Hal ini tak lepas dari kontribusi Anathan “Ana” Pham yang sukses mencatatkan diri sebagai player paling “haus darah” alias pemilik jumlah kill tertinggi.
Sepanjang perjalanan OG di Grup B, Ana selalu menjadi andalan tim dalam menghabisi hero-hero lawan demi memuluskan jalan mereka meraih kemenangan.
Dalam delapan pertandingan atau 16 game yang ada di Grup B, Ana yang bermain di OG Esports sebagai carry dan solo middle, sukses mencetak 137 kills atau dengan rata-rata 10,44 kill per game!
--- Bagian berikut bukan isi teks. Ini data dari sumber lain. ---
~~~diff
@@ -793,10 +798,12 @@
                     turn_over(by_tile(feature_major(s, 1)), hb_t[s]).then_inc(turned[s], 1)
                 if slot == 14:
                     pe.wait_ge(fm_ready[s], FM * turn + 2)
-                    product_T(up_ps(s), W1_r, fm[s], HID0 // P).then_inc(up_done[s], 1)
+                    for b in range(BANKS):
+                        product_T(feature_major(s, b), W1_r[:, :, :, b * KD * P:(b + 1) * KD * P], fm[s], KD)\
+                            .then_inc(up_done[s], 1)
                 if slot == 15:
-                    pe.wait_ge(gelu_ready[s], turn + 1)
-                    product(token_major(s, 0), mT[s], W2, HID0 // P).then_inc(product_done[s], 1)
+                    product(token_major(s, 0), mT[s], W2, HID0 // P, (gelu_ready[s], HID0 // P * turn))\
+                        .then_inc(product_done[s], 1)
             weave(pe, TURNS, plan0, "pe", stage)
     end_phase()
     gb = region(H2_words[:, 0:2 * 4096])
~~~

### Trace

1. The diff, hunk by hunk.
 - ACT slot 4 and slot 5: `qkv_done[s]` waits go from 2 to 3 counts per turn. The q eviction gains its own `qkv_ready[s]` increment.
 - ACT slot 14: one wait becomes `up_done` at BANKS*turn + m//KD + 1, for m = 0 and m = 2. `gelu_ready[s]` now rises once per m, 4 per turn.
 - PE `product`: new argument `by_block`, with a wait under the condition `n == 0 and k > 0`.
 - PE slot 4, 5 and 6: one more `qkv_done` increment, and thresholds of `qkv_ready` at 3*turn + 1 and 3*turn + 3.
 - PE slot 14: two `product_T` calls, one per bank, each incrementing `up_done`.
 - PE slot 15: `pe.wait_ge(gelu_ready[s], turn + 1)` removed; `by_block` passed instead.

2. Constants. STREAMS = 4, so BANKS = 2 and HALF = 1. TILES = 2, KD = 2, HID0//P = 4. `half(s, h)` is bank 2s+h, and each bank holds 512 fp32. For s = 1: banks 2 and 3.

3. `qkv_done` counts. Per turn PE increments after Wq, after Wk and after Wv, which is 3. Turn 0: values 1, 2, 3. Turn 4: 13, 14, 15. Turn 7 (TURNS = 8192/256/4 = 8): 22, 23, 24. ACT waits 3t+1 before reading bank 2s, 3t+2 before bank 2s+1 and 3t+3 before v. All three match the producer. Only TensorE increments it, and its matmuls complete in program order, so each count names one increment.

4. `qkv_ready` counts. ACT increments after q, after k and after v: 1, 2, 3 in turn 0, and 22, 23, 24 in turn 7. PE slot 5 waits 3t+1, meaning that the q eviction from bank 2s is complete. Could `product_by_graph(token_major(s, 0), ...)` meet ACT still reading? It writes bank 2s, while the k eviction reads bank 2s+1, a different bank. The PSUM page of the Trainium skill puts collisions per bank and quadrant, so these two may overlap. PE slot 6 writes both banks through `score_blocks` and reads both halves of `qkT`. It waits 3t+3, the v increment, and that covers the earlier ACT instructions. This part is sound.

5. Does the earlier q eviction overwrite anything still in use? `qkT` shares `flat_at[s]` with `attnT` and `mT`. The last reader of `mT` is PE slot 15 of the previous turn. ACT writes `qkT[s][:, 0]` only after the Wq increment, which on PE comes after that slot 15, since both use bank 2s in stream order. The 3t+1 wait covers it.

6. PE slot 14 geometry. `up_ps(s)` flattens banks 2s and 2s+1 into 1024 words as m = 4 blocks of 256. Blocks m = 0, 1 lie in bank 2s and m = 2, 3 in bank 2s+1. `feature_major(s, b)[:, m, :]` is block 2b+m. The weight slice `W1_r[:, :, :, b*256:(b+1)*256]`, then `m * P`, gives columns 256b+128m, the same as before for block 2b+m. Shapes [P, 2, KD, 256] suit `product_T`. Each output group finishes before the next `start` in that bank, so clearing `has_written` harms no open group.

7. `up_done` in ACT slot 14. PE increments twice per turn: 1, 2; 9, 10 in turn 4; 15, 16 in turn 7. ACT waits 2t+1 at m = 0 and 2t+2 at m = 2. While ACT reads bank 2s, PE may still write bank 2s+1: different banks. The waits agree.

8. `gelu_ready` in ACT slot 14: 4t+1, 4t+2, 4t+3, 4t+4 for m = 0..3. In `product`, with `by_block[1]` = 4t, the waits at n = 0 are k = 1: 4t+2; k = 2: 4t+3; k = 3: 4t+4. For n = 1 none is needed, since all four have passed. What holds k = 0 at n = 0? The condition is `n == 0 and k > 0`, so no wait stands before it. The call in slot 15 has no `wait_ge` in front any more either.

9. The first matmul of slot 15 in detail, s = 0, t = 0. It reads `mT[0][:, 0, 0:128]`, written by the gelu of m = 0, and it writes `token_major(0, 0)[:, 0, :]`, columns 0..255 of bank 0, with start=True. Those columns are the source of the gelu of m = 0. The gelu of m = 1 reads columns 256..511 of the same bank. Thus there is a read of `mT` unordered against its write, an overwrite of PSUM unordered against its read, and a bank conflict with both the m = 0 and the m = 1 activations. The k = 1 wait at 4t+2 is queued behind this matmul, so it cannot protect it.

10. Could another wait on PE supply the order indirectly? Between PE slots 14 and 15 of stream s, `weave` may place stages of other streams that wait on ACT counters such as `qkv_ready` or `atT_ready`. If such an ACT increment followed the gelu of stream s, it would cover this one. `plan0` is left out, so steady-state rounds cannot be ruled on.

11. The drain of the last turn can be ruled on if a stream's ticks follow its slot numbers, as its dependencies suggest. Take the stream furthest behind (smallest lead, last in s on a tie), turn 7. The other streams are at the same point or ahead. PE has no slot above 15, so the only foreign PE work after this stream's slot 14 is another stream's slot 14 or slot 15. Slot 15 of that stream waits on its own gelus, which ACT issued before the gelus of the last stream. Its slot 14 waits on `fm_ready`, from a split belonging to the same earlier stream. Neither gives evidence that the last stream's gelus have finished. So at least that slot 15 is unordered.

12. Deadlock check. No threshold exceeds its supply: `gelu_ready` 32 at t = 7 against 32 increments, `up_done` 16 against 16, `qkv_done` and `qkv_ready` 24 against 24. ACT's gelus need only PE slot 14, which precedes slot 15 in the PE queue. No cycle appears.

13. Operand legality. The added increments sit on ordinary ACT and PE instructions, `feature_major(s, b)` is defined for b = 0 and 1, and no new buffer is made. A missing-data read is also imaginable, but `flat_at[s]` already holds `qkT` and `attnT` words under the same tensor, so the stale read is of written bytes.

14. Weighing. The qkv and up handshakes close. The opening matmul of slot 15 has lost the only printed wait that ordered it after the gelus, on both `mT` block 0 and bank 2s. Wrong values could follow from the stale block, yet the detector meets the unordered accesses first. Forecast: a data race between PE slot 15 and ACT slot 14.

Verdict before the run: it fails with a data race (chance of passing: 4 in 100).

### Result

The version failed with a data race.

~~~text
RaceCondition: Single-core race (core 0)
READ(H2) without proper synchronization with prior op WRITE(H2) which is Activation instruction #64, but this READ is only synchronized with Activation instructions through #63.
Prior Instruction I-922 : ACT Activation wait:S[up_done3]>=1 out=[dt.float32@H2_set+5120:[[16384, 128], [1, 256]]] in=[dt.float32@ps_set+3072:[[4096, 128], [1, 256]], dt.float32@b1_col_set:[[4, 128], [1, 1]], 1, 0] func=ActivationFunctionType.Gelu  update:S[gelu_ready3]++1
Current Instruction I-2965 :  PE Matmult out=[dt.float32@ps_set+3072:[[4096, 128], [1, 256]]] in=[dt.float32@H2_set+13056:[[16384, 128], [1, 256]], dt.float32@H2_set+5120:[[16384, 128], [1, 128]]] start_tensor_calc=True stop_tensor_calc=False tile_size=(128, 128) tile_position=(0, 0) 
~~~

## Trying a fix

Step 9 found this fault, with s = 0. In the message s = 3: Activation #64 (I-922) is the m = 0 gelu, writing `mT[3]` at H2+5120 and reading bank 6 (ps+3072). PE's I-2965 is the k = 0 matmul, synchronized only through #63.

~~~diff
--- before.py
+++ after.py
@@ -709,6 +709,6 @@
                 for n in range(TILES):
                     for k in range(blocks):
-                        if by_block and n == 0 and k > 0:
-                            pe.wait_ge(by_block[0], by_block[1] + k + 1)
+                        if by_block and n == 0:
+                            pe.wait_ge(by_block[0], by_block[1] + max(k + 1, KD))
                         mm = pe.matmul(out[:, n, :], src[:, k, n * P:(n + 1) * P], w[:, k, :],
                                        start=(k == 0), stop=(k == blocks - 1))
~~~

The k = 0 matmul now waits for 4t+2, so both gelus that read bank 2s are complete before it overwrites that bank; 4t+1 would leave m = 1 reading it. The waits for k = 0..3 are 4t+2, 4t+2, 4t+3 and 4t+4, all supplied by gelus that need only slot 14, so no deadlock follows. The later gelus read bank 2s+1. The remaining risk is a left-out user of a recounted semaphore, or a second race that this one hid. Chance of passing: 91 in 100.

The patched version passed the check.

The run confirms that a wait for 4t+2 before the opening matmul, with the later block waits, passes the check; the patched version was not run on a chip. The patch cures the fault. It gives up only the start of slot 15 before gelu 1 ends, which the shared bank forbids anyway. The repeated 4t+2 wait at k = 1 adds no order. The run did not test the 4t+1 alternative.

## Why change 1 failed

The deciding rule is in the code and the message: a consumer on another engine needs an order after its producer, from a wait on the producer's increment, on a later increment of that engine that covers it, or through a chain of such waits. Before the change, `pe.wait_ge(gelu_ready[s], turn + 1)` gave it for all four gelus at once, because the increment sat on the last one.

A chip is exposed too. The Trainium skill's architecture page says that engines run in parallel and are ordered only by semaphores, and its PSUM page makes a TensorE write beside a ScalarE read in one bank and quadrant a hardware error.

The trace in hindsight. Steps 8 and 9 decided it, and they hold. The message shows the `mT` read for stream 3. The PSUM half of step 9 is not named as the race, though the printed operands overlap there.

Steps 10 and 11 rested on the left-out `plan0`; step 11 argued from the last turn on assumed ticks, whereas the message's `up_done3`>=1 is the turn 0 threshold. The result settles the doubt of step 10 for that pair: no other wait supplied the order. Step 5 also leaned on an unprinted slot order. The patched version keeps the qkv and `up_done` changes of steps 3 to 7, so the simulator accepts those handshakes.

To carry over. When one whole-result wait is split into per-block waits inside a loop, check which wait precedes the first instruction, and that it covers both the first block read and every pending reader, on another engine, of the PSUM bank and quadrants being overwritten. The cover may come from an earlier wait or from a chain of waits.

Jumlah tersebut mengungguli raihan dua pesaing terdekat Ana, yaitu Lu
“Maybe” Yao alias Somnus dan Armel Paul “Armel” Tabios yang sama-sama memiliki kill rate 9,94 per game.
Hebatnya lagi, teorehan tersebut juga diiringi dengan raihan assist sebesar 13,13 per pertandingan, meski torehan itu hanya menempatkan Ana di posisi ke-32 sebagai pemilik assist rate tertinggi.
Sedangkan player dengan torehan assist rate tertinggi di sepanjang Group Stage TI9 ini ditempati oleh andalan Evil Geniuses, Tal “Fly” Aizik, dengan 17,31 assist per laga.
Setelah itu, baru muncul tiga pemain OG lainnya di daftar pemain dengan rata-rata assist tertinggi, yaitu Johan “N0tail” Sundstein (17,06), Sébastien “7ckngMad” Debs (16,88), dan Jesse “JerAx” Vainikka (16,44).